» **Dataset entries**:
=======

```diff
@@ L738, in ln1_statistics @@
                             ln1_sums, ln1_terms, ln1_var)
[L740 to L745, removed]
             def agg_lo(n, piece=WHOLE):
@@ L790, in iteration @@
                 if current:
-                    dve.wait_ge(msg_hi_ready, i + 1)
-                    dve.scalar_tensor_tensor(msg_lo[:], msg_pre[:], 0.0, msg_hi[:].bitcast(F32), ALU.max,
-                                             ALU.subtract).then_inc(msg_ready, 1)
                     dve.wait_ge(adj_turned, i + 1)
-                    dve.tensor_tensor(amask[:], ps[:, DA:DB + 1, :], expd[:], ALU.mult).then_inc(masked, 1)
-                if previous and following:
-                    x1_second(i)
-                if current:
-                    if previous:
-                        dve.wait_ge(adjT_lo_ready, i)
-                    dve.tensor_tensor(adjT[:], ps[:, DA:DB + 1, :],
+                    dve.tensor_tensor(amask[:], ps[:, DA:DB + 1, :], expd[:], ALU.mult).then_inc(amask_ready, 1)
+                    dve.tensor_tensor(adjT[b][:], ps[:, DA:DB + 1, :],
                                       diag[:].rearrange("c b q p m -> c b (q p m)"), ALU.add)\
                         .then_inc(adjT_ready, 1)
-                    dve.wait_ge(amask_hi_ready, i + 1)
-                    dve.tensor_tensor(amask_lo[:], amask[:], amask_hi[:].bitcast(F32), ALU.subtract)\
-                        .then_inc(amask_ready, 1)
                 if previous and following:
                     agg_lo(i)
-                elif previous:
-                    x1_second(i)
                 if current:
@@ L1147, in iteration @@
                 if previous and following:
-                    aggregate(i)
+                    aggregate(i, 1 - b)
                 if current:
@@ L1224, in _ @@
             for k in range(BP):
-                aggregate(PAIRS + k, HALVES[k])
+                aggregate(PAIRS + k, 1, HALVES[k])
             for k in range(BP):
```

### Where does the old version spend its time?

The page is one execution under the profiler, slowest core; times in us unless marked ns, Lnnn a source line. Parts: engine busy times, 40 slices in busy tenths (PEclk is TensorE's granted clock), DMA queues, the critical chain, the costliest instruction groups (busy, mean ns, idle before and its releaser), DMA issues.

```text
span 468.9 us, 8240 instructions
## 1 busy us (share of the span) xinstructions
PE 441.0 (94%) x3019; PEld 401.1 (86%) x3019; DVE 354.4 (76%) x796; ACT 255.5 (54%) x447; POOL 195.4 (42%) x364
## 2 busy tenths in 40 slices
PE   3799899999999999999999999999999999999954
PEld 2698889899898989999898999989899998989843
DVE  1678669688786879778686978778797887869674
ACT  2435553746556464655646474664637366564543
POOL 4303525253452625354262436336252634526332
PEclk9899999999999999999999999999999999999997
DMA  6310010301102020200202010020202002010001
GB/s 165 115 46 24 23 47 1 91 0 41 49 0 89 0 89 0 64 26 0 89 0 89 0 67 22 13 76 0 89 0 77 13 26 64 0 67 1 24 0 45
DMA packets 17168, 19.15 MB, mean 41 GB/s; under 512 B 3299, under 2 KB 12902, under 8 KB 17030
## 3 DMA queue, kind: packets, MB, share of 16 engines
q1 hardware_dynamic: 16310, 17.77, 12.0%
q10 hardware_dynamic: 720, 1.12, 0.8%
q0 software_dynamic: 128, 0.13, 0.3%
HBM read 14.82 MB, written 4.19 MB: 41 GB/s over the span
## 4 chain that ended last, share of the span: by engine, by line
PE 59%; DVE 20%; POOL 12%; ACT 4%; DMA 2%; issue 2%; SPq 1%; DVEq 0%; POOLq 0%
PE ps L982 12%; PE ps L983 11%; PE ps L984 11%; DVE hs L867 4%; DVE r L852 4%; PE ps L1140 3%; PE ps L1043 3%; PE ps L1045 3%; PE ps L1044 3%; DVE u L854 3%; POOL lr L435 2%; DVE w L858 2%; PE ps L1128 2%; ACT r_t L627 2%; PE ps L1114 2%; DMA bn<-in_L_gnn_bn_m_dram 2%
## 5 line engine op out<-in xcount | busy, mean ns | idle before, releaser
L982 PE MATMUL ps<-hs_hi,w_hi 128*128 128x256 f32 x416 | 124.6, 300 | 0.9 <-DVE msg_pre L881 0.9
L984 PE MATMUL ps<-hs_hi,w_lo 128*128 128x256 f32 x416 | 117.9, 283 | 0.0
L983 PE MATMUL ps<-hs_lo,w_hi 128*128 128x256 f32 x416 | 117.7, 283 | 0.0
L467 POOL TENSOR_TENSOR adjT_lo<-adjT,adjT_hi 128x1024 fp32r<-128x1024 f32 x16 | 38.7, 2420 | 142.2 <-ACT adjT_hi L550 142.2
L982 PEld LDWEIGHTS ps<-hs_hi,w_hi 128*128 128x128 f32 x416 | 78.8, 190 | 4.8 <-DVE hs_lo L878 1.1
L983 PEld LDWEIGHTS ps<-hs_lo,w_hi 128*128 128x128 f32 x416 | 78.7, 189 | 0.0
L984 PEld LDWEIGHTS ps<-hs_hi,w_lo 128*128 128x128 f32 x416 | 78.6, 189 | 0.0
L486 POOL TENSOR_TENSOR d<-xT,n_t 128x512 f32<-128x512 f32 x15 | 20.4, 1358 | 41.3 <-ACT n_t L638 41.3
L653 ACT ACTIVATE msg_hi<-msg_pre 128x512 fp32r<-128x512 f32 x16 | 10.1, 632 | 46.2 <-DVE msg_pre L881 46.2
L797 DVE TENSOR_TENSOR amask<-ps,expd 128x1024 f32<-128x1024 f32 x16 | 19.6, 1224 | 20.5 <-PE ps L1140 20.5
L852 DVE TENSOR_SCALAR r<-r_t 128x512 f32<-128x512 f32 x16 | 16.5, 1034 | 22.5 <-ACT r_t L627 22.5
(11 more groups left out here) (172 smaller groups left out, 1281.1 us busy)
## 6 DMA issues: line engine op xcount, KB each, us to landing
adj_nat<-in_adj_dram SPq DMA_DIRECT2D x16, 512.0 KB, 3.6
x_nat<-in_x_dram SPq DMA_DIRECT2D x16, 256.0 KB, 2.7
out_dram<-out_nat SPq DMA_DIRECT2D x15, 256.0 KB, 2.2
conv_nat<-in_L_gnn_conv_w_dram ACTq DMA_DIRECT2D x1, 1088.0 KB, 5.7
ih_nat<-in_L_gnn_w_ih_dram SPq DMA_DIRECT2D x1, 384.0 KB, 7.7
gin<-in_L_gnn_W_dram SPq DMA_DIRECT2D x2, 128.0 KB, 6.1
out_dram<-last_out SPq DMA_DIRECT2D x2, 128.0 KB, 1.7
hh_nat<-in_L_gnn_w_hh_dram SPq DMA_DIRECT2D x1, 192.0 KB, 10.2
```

=======

» **Exercise objective**: The full set of records, transcribed exactly, is the answer.

» **Your solution**:
```diff
@@ L738, in ln1_statistics @@
                             ln1_sums, ln1_terms, ln1_var)
[L740 to L745, removed]
             def agg_lo(n, piece=WHOLE):
@@ L790, in iteration @@
                 if current:
-                    dve.wait_ge(msg_hi_ready, i + 1)
-                    dve.scalar_tensor_tensor(msg_lo[:], msg_pre[:], 0.0, msg_hi[:].bitcast(F32), ALU.max,
-                                             ALU.subtract).then_inc(msg_ready, 1)
                     dve.wait_ge(adj_turned, i + 1)
-                    dve.tensor_tensor(amask[:], ps[:, DA:DB + 1, :], expd[:], ALU.mult).then_inc(masked, 1)
-                if previous and following:
-                    x1_second(i)
-                if current:
-                    if previous:
-                        dve.wait_ge(adjT_lo_ready, i)
-                    dve.tensor_tensor(adjT[:], ps[:, DA:DB + 1, :],
+                    dve.tensor_tensor(amask[:], ps[:, DA:DB + 1, :], expd[:], ALU.mult).then_inc(amask_ready, 1)
+                    dve.tensor_tensor(adjT[b][:], ps[:, DA:DB + 1, :],
                                       diag[:].rearrange("c b q p m -> c b (q p m)"), ALU.add)\
                         .then_inc(adjT_ready, 1)
-                    dve.wait_ge(amask_hi_ready, i + 1)
-                    dve.tensor_tensor(amask_lo[:], amask[:], amask_hi[:].bitcast(F32), ALU.subtract)\
-                        .then_inc(amask_ready, 1)
                 if previous and following:
                     agg_lo(i)
-                elif previous:
-                    x1_second(i)
                 if current:
@@ L1147, in iteration @@
                 if previous and following:
-                    aggregate(i)
+                    aggregate(i, 1 - b)
                 if current:
@@ L1224, in _ @@
             for k in range(BP):
-                aggregate(PAIRS + k, HALVES[k])
+                aggregate(PAIRS + k, 1, HALVES[k])
             for k in range(BP):
```

### Where does the old version spend its time?

The page is one execution under the profiler, slowest core; times in us unless marked ns, Lnnn a source line. Parts: engine busy times, 40 slices in busy tenths (PEclk is TensorE's granted clock), DMA queues, the critical chain, the costliest instruction groups (busy, mean ns, idle before and its releaser), DMA issues.

```text
span 468.9 us, 8240 instructions
## 1 busy us (share of the span) xinstructions
PE 441.0 (94%) x3019; PEld 401.1 (86%) x3019; DVE 354.4 (76%) x796; ACT 255.5 (54%) x447; POOL 195.4 (42%) x364
## 2 busy tenths in 40 slices
PE   3799899999999999999999999999999999999954
PEld 2698889899898989999898999989899998989843
DVE  1678669688786879778686978778797887869674
ACT  2435553746556464655646474664637366564543
POOL 4303525253452625354262436336252634526332
PEclk9899999999999999999999999999999999999997
DMA  6310010301102020200202010020202002010001
GB/s 165 115 46 24 23 47 1 91 0 41 49 0 89 0 89 0 64 26 0 89 0 89 0 67 22 13 76 0 89 0 77 13 26 64 0 67 1 24 0 45
DMA packets 17168, 19.15 MB, mean 41 GB/s; under 512 B 3299, under 2 KB 12902, under 8 KB 17030
## 3 DMA queue, kind: packets, MB, share of 16 engines
q1 hardware_dynamic: 16310, 17.77, 12.0%
q10 hardware_dynamic: 720, 1.12, 0.8%
q0 software_dynamic: 128, 0.13, 0.3%
HBM read 14.82 MB, written 4.19 MB: 41 GB/s over the span
## 4 chain that ended last, share of the span: by engine, by line
PE 59%; DVE 20%; POOL 12%; ACT 4%; DMA 2%; issue 2%; SPq 1%; DVEq 0%; POOLq 0%
PE ps L982 12%; PE ps L983 11%; PE ps L984 11%; DVE hs L867 4%; DVE r L852 4%; PE ps L1140 3%; PE ps L1043 3%; PE ps L1045 3%; PE ps L1044 3%; DVE u L854 3%; POOL lr L435 2%; DVE w L858 2%; PE ps L1128 2%; ACT r_t L627 2%; PE ps L1114 2%; DMA bn<-in_L_gnn_bn_m_dram 2%
## 5 line engine op out<-in xcount | busy, mean ns | idle before, releaser
L982 PE MATMUL ps<-hs_hi,w_hi 128*128 128x256 f32 x416 | 124.6, 300 | 0.9 <-DVE msg_pre L881 0.9
L984 PE MATMUL ps<-hs_hi,w_lo 128*128 128x256 f32 x416 | 117.9, 283 | 0.0
L983 PE MATMUL ps<-hs_lo,w_hi 128*128 128x256 f32 x416 | 117.7, 283 | 0.0
L467 POOL TENSOR_TENSOR adjT_lo<-adjT,adjT_hi 128x1024 fp32r<-128x1024 f32 x16 | 38.7, 2420 | 142.2 <-ACT adjT_hi L550 142.2
L982 PEld LDWEIGHTS ps<-hs_hi,w_hi 128*128 128x128 f32 x416 | 78.8, 190 | 4.8 <-DVE hs_lo L878 1.1
L983 PEld LDWEIGHTS ps<-hs_lo,w_hi 128*128 128x128 f32 x416 | 78.7, 189 | 0.0
L984 PEld LDWEIGHTS ps<-hs_hi,w_lo 128*128 128x128 f32 x416 | 78.6, 189 | 0.0
L486 POOL TENSOR_TENSOR d<-xT,n_t 128x512 f32<-128x512 f32 x15 | 20.4, 1358 | 41.3 <-ACT n_t L638 41.3
L653 ACT ACTIVATE msg_hi<-msg_pre 128x512 fp32r<-128x512 f32 x16 | 10.1, 632 | 46.2 <-DVE msg_pre L881 46.2
L797 DVE TENSOR_TENSOR amask<-ps,expd 128x1024 f32<-128x1024 f32 x16 | 19.6, 1224 | 20.5 <-PE ps L1140 20.5
L852 DVE TENSOR_SCALAR r<-r_t 128x512 f32<-128x512 f32 x16 | 16.5, 1034 | 22.5 <-ACT r_t L627 22.5
(11 more groups left out here) (172 smaller groups left out, 1281.1 us busy)
## 6 DMA issues: line engine op xcount, KB each, us to landing
adj_nat<-in_adj_dram SPq DMA_DIRECT2D x16, 512.0 KB, 3.6
x_nat<-in_x_dram SPq DMA_DIRECT2D x16, 256.0 KB, 2.7
out_dram<-out_nat SPq DMA_DIRECT2D x15, 256.0 KB, 2.2
conv_nat<-in_L_gnn_conv_w_dram ACTq DMA_DIRECT2D x1, 1088.0 KB, 5.7
ih_nat<-in_L_gnn_w_ih_dram SPq DMA_DIRECT2D x1, 384.0 KB, 7.7
gin<-in_L_gnn_W_dram SPq DMA_DIRECT2D x2, 128.0 KB, 6.1
out_dram<-last_out SPq DMA_DIRECT2D x2, 128.0 KB, 1.7
hh_nat<-in_L_gnn_w_hh_dram SPq DMA_DIRECT2D x1, 192.0 KB, 10.2
```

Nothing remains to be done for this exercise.